[Data items]
Segment Open
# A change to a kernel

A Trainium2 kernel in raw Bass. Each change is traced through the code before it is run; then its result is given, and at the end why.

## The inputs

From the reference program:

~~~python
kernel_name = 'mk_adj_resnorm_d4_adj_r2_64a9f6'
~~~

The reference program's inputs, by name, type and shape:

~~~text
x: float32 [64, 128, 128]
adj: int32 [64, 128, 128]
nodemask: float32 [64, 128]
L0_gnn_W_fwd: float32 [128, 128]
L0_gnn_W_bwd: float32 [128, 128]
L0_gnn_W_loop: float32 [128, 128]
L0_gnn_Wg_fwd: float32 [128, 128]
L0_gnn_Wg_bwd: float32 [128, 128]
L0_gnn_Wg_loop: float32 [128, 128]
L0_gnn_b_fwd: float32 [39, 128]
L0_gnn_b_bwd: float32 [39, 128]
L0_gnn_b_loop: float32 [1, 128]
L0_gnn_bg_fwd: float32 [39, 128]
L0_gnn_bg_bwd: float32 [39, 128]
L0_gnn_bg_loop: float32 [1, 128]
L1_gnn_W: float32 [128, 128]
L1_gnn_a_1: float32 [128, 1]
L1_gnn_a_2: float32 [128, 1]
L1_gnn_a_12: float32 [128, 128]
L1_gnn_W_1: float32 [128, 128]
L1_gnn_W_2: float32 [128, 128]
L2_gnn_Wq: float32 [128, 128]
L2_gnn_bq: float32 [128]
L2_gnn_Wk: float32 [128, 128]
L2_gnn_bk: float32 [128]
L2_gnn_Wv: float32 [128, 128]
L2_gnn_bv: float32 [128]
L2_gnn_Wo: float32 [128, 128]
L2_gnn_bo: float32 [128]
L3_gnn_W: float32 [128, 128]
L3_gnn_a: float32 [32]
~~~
Segment Closed
Segment Open
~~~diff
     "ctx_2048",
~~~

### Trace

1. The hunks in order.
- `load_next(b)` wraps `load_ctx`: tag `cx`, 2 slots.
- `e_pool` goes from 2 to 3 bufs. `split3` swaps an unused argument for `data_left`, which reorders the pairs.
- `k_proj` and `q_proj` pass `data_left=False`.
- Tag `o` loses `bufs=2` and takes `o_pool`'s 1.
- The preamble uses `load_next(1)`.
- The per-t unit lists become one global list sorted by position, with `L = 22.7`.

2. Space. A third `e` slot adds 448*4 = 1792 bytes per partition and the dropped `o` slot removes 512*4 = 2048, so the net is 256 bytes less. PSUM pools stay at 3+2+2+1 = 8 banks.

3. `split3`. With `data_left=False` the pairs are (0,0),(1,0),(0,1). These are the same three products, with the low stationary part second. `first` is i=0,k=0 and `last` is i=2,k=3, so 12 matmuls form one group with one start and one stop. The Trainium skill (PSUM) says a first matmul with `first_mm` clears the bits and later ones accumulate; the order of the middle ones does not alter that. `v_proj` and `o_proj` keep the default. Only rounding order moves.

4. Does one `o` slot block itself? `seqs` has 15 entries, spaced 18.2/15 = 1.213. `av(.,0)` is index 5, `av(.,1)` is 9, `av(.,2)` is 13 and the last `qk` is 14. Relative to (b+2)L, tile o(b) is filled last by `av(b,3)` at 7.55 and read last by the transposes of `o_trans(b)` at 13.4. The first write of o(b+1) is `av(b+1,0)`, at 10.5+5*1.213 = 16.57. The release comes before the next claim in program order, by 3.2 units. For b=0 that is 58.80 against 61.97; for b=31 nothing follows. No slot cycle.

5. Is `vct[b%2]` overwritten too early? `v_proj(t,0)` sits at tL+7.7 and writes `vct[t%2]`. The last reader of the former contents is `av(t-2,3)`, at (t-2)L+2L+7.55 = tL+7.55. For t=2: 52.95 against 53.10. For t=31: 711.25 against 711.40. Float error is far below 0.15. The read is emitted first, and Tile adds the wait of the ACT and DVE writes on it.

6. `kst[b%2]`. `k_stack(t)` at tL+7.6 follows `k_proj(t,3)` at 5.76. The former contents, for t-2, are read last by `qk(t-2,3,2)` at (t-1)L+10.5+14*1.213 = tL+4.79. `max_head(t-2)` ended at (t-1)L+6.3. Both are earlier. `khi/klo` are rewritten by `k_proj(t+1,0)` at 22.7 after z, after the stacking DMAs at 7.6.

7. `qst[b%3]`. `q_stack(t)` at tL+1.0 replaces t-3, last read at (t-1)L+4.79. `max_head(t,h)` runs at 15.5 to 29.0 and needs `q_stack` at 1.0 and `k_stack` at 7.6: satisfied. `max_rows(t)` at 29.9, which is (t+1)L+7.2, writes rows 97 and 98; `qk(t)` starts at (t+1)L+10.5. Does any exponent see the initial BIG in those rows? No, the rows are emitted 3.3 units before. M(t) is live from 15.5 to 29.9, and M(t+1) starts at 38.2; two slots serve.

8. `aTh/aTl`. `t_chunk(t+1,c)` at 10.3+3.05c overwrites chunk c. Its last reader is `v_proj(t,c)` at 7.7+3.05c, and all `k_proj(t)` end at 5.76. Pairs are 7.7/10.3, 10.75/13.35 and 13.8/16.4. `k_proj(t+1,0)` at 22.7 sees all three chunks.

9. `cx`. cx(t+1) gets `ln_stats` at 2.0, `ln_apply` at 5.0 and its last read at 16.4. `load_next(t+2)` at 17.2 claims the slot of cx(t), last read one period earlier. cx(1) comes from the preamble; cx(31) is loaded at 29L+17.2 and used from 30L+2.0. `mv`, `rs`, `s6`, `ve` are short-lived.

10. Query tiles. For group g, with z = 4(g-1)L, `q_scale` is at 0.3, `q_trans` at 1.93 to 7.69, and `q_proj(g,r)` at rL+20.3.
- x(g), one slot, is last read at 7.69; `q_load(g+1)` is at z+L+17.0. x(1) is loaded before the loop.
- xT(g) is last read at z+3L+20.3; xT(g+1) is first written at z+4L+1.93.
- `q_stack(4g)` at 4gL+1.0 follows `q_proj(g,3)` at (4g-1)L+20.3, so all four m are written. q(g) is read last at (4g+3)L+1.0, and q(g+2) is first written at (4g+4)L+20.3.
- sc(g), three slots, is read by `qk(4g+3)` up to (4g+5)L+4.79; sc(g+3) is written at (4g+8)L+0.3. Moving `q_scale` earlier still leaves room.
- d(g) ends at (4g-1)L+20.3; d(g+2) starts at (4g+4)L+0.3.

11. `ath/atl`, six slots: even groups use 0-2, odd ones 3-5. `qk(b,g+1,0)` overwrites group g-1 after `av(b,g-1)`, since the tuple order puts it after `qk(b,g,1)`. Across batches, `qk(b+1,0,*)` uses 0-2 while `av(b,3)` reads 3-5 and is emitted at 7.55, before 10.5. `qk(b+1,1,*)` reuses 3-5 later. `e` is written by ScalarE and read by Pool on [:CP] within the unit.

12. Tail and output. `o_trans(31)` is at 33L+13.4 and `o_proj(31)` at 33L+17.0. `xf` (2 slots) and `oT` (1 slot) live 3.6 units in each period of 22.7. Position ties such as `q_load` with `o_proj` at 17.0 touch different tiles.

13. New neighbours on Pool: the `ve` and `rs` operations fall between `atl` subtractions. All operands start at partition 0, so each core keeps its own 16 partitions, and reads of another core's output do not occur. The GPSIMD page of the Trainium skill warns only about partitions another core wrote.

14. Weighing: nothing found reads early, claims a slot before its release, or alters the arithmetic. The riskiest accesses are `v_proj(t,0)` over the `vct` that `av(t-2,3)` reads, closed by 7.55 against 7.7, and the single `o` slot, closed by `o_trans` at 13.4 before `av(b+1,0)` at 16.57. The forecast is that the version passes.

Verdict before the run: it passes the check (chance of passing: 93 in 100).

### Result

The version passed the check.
Segment Closed
▶ Action item
Above are the lines; repeat exactly the ones from the line containing "- d(g) ends" down to the line containing "14. Weighing: nothing", both inclusive.

▶ Exercise answer
- d(g) ends at (4g-1)L+20.3; d(g+2) starts at (4g+4)L+0.3.

11. `ath/atl`, six slots: even groups use 0-2, odd ones 3-5. `qk(b,g+1,0)` overwrites group g-1 after `av(b,g-1)`, since the tuple order puts it after `qk(b,g,1)`. Across batches, `qk(b+1,0,*)` uses 0-2 while `av(b,3)` reads 3-5 and is emitted at 7.55, before 10.5. `qk(b+1,1,*)` reuses 3-5 later. `e` is written by ScalarE and read by Pool on [:CP] within the unit.

12. Tail and output. `o_trans(31)` is at 33L+13.4 and `o_proj(31)` at 33L+17.0. `xf` (2 slots) and `oT` (1 slot) live 3.6 units in each period of 22.7. Position ties such as `q_load` with `o_proj` at 17.0 touch different tiles.

13. New neighbours on Pool: the `ve` and `rs` operations fall between `atl` subtractions. All operands start at partition 0, so each core keeps its own 16 partitions, and reads of another core's output do not occur. The GPSIMD page of the Trainium skill warns only about partitions another core wrote.

14. Weighing: nothing found reads early, claims a slot before its release, or alters the arithmetic. The riskiest accesses are `v_proj(t,0)` over the `vct` that `av(t-2,3)` reads, closed by 7.55 against 7.7, and the single `o` slot, closed by `o_trans` at 13.4 before `av(b+1,0)` at 16.57. The forecast is that the version passes.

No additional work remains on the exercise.